第十九話 謎の男
それは一瞬の事だった。
火渦子が頭上へとかざした巨大な火の玉。それが、音も無く消滅し、ソイツは現れた。黒のフードを被り、ロングコートを着た男。背丈は私や晃よりも幾分高い。顔はよく見えないが、フードの合間に赤っぽい髪が見えた。
ソイツは、火渦子の前へと降り立つと、右手の中指に蒼い水晶の付いたリングを填め、そのまま拳で火渦子の顎を突き上げた。
「ぐっ!」
火渦子の体は軽々と吹き飛び、追い討ちを掛ける様に男が右足を振り抜く。
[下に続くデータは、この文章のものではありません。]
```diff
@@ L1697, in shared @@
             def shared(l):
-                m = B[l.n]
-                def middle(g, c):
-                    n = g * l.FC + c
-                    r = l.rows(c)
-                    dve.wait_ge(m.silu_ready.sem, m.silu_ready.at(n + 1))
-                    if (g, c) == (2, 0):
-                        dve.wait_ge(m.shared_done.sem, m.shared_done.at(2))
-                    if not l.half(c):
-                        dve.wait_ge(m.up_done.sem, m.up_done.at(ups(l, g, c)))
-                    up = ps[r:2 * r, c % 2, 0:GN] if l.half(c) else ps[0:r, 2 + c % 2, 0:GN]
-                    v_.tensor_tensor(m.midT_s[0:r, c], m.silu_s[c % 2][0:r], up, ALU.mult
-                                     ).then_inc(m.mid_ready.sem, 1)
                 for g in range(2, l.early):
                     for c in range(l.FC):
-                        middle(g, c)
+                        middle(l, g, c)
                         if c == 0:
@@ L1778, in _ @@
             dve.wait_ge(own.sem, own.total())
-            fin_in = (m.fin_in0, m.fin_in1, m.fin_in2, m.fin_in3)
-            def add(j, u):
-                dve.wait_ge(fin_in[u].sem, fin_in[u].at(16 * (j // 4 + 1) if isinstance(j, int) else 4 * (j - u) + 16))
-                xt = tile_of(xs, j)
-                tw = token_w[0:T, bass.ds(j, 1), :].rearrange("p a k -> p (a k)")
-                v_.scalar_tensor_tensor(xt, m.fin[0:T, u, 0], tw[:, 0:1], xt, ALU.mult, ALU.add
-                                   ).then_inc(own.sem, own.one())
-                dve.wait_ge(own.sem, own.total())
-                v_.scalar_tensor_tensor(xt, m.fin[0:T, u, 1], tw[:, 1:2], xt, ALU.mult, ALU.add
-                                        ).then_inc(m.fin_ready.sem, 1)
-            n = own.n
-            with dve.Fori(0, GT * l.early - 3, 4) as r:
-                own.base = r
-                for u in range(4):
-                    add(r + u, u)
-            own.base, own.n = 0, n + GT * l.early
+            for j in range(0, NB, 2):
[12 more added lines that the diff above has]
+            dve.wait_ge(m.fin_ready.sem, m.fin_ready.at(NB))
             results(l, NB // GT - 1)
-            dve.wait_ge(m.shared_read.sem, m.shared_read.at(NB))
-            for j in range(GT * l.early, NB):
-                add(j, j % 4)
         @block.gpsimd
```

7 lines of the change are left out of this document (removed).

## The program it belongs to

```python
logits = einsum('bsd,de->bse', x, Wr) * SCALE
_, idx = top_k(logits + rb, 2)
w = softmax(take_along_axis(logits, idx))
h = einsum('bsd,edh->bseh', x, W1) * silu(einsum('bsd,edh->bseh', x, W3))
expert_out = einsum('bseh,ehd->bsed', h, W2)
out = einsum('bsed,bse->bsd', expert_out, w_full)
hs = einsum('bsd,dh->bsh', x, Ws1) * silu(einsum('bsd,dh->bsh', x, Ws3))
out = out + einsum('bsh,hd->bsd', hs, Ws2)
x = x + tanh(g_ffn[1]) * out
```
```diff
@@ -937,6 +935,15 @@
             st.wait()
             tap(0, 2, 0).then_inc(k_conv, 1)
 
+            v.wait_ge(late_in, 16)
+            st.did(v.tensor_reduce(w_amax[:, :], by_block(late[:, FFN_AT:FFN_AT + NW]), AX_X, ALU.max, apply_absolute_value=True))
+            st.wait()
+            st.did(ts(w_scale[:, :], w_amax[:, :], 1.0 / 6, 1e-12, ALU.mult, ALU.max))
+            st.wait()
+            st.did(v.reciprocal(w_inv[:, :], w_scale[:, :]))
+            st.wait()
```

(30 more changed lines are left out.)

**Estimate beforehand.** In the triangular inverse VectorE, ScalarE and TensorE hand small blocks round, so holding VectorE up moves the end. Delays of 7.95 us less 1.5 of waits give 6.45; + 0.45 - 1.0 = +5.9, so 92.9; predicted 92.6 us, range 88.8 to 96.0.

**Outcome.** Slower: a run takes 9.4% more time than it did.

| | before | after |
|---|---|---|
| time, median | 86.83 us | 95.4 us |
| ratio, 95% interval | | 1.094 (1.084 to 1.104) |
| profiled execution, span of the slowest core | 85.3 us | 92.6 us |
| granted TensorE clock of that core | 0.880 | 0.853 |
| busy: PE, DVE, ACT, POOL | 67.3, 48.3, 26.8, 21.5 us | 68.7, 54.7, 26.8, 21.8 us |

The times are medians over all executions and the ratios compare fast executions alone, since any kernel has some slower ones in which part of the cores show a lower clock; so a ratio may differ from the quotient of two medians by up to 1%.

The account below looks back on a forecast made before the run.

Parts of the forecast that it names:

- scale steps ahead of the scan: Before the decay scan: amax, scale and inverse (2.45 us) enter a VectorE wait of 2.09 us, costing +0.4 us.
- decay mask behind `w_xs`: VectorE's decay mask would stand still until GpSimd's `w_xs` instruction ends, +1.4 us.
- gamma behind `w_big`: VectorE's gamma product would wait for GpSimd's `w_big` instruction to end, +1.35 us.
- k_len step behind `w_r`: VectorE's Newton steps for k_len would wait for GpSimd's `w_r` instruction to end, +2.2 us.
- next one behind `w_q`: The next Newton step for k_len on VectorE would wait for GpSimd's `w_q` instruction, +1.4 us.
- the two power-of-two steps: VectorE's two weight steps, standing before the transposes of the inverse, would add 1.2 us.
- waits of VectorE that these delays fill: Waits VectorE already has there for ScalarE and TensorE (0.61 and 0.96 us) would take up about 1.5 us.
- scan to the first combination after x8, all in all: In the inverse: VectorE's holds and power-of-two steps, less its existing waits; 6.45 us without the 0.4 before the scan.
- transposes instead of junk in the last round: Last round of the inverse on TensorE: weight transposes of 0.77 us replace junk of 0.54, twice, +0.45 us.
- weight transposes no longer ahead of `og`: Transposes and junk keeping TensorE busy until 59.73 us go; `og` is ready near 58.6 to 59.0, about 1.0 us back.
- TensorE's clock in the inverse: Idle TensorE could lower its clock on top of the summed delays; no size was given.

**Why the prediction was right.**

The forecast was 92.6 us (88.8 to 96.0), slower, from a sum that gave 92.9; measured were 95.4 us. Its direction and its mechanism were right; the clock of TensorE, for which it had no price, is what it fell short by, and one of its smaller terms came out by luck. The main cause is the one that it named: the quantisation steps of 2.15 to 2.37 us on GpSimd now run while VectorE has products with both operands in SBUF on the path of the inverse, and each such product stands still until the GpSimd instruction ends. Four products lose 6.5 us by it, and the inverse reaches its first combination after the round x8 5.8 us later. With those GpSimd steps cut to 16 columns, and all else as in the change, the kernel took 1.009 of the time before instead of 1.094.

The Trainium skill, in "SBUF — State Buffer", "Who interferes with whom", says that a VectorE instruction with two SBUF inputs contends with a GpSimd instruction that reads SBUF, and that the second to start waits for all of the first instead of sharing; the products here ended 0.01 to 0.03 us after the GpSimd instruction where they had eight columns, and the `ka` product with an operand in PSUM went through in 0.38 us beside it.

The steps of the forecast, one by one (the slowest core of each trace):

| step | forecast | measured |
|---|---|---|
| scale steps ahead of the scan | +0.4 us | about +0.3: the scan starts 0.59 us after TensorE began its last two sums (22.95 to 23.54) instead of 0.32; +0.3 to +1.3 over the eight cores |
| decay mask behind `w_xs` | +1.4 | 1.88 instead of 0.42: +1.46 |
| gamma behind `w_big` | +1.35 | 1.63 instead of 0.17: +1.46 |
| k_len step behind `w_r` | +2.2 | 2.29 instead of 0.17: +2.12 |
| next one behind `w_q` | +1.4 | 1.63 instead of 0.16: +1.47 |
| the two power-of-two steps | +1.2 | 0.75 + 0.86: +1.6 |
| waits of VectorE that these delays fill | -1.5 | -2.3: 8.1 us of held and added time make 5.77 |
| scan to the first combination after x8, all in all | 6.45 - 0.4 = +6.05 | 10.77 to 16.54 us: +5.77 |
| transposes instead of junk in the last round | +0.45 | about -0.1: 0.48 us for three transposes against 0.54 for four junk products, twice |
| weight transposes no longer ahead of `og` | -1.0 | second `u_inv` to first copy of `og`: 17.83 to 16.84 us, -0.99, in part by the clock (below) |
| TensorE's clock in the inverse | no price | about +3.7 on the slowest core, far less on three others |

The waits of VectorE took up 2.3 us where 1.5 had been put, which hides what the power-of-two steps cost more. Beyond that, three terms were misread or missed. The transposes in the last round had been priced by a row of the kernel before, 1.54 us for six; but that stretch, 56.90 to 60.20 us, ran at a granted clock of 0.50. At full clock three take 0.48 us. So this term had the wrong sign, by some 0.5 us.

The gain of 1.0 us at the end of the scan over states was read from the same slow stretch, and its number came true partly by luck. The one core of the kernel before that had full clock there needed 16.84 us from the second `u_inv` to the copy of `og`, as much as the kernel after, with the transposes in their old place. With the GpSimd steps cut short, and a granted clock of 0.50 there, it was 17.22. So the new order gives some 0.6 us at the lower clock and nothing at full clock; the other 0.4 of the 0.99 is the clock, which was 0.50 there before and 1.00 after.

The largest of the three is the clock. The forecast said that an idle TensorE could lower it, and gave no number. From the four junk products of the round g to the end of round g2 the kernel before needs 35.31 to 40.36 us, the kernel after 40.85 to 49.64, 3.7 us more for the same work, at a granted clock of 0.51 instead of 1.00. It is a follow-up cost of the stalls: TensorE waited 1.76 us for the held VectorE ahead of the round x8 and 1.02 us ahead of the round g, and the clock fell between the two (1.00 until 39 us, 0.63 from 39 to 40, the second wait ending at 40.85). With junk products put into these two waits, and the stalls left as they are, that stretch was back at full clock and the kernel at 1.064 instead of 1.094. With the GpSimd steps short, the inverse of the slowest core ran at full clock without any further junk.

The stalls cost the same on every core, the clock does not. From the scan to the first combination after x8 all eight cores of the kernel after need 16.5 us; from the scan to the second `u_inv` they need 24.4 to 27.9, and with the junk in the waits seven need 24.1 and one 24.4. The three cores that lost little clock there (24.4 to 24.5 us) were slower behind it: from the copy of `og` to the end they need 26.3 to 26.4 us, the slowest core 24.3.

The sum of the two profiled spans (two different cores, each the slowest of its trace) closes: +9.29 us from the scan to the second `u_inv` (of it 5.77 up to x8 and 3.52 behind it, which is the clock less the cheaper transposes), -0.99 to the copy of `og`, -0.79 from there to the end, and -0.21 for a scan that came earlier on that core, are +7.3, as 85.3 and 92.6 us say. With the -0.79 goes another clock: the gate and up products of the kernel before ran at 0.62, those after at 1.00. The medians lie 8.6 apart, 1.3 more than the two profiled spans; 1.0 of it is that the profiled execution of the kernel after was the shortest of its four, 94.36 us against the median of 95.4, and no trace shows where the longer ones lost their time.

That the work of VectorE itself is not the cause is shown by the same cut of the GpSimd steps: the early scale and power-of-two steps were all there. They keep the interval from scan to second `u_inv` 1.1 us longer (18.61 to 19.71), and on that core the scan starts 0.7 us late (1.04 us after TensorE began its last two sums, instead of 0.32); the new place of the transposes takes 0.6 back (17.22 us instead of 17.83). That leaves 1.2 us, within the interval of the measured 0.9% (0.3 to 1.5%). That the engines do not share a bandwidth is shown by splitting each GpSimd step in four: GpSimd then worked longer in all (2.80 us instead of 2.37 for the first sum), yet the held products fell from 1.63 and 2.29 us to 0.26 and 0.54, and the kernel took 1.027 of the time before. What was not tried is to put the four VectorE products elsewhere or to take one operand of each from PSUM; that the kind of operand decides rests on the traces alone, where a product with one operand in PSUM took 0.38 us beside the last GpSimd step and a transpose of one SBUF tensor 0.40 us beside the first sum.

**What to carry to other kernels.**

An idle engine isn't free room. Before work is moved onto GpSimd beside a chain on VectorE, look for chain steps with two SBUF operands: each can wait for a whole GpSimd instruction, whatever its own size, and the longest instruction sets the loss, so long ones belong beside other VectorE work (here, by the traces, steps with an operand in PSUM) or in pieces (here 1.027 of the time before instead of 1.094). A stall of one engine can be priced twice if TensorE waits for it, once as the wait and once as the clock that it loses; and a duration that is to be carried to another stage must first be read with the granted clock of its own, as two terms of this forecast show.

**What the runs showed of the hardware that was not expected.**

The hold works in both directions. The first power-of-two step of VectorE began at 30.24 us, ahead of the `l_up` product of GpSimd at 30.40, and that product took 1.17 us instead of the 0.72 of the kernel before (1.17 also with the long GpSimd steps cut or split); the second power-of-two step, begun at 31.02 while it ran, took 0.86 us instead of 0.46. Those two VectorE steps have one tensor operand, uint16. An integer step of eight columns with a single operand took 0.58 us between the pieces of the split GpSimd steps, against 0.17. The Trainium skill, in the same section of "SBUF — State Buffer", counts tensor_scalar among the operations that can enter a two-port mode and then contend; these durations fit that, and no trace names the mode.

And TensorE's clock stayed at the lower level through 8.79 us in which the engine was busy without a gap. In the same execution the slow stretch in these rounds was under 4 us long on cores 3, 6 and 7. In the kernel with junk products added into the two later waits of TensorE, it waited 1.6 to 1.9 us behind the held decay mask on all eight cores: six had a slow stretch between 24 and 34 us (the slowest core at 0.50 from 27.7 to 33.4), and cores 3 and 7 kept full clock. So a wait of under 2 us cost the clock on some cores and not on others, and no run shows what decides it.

それを防ごうと火渦子は腕を交差させた。だが、それをかわし、火渦子の左側頭部へと蹴りが決まり、そのまま地面へと叩きつけられる。
圧倒的な力を見せつける男は、横たわる晃を左腕に抱え、私の所まで跳んで来た。
「彼の治療を頼む」
「エッ! あ、はい……」
いきなりの事で、思わずそう返答すると、男が私の方へと僅かに顔を向け微笑み、
「いい返事だ」
そう呟き、火渦子の方へと視線を向ける。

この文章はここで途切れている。